Figure 7. DRC and SCC exhibit cross resistance to different classes of anti-cancer agents.

(A–E) Hep3B cells, DRC and SCC were plated and treated with different concentration of Paclitaxel, Vinblastine, Methotrexate, Doxorubicin and Cisplatin. After respective drug treatment for 48 h, drug containing medium was replaced and cell survival was evaluated by MTT assay.

Figure 8. Cav-1 knockdown inhibit the expression of FASN and vice versa.

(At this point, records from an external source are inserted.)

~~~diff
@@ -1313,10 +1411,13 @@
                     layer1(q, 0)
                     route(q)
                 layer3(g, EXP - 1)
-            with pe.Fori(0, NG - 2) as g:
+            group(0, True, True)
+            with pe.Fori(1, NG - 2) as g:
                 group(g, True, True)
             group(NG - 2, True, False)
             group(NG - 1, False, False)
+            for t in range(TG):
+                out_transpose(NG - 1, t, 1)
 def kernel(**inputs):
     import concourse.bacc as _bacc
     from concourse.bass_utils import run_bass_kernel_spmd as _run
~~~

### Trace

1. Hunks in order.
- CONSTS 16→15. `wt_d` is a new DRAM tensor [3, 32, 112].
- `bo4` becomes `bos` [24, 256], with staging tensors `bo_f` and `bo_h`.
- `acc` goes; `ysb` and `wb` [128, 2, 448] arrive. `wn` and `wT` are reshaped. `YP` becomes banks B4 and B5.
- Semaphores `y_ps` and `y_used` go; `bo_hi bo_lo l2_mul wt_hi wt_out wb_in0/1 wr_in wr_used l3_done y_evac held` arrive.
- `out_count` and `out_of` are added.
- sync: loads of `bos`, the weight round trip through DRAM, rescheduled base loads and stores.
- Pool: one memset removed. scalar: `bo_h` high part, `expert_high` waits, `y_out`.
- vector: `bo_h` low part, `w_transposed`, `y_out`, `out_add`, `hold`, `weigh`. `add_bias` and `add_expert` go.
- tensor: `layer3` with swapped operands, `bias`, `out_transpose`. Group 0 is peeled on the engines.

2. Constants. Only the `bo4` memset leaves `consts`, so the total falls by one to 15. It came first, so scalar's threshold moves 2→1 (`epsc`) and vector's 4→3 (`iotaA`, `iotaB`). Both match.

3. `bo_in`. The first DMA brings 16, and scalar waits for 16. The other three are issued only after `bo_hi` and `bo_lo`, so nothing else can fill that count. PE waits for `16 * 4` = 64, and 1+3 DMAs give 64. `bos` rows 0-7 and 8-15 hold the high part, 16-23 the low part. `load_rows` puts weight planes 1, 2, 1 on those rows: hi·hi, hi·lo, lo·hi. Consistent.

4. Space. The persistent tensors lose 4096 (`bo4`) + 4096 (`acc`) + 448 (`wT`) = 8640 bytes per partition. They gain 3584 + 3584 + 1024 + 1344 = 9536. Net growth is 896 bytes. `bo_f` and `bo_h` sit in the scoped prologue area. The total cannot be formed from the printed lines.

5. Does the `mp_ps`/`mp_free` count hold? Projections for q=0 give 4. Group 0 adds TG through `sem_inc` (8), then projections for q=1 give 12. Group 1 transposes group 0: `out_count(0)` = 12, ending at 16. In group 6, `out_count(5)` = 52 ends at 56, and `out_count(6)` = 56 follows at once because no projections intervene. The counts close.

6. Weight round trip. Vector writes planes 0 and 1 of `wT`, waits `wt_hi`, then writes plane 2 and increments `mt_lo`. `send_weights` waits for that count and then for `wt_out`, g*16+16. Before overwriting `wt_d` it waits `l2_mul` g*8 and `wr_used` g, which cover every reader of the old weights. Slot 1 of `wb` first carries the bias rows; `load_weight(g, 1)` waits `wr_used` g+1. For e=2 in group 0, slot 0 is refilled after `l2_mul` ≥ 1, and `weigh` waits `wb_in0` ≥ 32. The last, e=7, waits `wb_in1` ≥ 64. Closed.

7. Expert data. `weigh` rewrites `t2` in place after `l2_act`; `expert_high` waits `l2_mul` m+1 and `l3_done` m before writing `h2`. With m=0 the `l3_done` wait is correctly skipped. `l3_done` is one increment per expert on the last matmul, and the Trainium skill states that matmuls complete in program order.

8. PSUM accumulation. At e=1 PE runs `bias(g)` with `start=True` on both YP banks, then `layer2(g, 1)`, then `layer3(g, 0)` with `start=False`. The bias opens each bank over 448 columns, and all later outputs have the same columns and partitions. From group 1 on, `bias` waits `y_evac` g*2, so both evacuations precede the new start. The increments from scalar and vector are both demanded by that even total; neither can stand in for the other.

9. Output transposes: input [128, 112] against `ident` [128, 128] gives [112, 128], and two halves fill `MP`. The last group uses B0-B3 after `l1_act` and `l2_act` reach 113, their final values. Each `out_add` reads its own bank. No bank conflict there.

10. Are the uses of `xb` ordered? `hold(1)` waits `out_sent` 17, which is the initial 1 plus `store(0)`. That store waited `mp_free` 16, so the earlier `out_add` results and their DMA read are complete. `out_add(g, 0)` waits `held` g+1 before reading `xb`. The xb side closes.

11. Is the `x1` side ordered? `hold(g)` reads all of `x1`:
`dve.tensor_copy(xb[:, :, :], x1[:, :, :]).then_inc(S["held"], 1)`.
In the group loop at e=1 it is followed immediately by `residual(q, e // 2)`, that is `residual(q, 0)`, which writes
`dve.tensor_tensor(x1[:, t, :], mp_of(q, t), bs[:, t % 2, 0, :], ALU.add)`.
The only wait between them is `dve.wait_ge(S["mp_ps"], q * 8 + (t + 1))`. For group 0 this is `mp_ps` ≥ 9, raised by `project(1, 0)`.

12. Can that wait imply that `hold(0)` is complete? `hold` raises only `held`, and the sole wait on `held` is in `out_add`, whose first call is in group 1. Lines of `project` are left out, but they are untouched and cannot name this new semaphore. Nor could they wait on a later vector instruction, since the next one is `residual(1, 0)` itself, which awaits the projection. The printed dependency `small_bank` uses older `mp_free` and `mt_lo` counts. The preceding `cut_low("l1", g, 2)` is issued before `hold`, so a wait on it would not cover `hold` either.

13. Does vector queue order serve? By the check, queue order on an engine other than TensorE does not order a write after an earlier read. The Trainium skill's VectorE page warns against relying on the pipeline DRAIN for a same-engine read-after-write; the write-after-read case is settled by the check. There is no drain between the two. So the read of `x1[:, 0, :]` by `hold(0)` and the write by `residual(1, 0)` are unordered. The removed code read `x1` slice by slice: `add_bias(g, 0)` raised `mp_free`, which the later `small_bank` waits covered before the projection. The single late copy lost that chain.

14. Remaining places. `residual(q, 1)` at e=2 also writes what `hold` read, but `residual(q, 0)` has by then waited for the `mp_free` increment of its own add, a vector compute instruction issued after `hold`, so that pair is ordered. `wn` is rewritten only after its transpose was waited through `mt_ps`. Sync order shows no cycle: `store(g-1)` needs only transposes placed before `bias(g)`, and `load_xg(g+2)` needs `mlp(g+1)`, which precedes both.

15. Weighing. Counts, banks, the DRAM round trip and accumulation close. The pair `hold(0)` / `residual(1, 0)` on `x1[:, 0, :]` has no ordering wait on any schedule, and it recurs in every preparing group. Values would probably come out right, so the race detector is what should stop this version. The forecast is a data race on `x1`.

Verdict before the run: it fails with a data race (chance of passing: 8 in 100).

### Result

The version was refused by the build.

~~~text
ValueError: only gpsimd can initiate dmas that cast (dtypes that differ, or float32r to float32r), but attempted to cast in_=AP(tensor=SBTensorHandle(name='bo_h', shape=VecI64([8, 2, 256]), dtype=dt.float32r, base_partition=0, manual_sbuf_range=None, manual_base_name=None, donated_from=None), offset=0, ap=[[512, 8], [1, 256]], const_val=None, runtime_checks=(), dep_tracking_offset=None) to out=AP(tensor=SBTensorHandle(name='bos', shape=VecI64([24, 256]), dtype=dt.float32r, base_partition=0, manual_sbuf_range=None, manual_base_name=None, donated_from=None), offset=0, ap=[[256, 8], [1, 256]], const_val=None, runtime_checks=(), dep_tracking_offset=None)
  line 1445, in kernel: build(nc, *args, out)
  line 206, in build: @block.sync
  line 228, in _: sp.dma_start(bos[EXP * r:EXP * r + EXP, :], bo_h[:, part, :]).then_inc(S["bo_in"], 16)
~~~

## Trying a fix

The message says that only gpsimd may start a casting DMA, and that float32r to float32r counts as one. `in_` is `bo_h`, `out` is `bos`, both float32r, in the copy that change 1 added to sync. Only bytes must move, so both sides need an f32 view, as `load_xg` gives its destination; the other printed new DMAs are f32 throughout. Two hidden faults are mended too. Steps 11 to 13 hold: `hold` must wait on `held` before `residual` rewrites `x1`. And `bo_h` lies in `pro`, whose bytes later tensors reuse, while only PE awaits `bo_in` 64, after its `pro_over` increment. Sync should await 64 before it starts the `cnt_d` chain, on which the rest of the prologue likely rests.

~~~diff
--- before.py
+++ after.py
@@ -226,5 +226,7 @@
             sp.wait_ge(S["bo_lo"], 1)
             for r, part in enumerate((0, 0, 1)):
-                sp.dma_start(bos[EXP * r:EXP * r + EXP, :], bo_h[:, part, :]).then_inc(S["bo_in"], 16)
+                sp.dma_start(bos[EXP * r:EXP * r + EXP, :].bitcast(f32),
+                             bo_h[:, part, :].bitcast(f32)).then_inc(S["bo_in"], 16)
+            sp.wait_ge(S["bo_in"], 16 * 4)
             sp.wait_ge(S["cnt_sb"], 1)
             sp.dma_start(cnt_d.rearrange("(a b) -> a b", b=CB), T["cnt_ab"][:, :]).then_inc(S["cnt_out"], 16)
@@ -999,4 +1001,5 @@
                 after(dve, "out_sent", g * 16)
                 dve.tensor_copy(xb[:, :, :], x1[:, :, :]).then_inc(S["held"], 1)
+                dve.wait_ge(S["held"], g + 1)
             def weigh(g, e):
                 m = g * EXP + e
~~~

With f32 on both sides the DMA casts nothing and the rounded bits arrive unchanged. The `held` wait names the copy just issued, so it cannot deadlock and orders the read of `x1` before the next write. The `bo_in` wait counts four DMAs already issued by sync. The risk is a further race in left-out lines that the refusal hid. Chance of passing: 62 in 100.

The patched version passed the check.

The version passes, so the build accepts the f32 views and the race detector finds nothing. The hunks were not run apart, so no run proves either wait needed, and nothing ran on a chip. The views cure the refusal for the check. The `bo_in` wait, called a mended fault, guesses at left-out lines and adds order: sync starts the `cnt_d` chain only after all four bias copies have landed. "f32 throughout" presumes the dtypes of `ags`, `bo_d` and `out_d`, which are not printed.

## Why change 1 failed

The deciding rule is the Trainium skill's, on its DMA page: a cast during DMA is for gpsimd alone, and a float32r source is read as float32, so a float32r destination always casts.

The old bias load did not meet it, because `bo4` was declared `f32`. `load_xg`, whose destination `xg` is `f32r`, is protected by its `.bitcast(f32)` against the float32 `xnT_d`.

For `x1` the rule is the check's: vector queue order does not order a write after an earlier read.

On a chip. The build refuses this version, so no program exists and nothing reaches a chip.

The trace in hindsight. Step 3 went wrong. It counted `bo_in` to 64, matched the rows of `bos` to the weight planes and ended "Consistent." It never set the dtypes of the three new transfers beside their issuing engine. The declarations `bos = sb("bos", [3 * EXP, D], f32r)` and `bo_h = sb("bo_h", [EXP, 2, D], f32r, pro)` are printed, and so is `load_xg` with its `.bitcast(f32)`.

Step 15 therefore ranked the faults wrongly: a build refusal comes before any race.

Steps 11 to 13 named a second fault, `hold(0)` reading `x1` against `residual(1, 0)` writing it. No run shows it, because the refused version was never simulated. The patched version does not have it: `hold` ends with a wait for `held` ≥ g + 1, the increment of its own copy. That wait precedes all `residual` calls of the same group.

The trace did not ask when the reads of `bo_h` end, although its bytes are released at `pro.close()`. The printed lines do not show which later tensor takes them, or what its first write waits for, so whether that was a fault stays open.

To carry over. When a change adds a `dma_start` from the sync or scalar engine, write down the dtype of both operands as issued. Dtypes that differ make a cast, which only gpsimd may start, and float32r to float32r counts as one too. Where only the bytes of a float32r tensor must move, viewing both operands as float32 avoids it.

(A) DRC (5×10⁵) were plated in 35 mm petri plate. After 24 h, cells were transfected with siRNAs targeting Cav-1, FASN or CYPOR as per manufacturer instruction. Simultaneously, 40 µM verapamil was added for 24 h. Thirty-six hours posttransfection or 24 h verapamil treatment, cells were harvested and lysates were prepared. Fifty microgram whole cell lysate proteins were resolved on 8% or 10% SDS-PAGE and western blot was performed. (B) Hep3B cells, DRC and SCC were treated with 300 nM paclitaxel for 24 and 48 h respectively. Whole cell lysates were prepared and 30 µg was resolved on 10% SDS-PAGE and western blotting was performed. (C) Co-immunoprecipitation of Cav-1 and FASN in Hep3B cells, DRC and SCC was carried out using FASN specific antibody. Cav-1 and FASN were detected in the immune complex by immunoblotting. IgG heavy chain and GAPDH served as loading control. (D and E) Hep3B cells, DRC and SCC were plated and allowed to adhere for 24 h and cells were pretreated with MCD (4 h) or cerulenin (24 h). After inhibitor treatment, paclitaxel was added for additional 48 h. Cells were washed with PBS, fresh medium was added and cells allowed to form colonies for ∼ 21 days. Colonies were stained with crystal violet and photographed.

Figure 9. Schematic representation of proposed mechanism of drug resistance in DRC and SCC.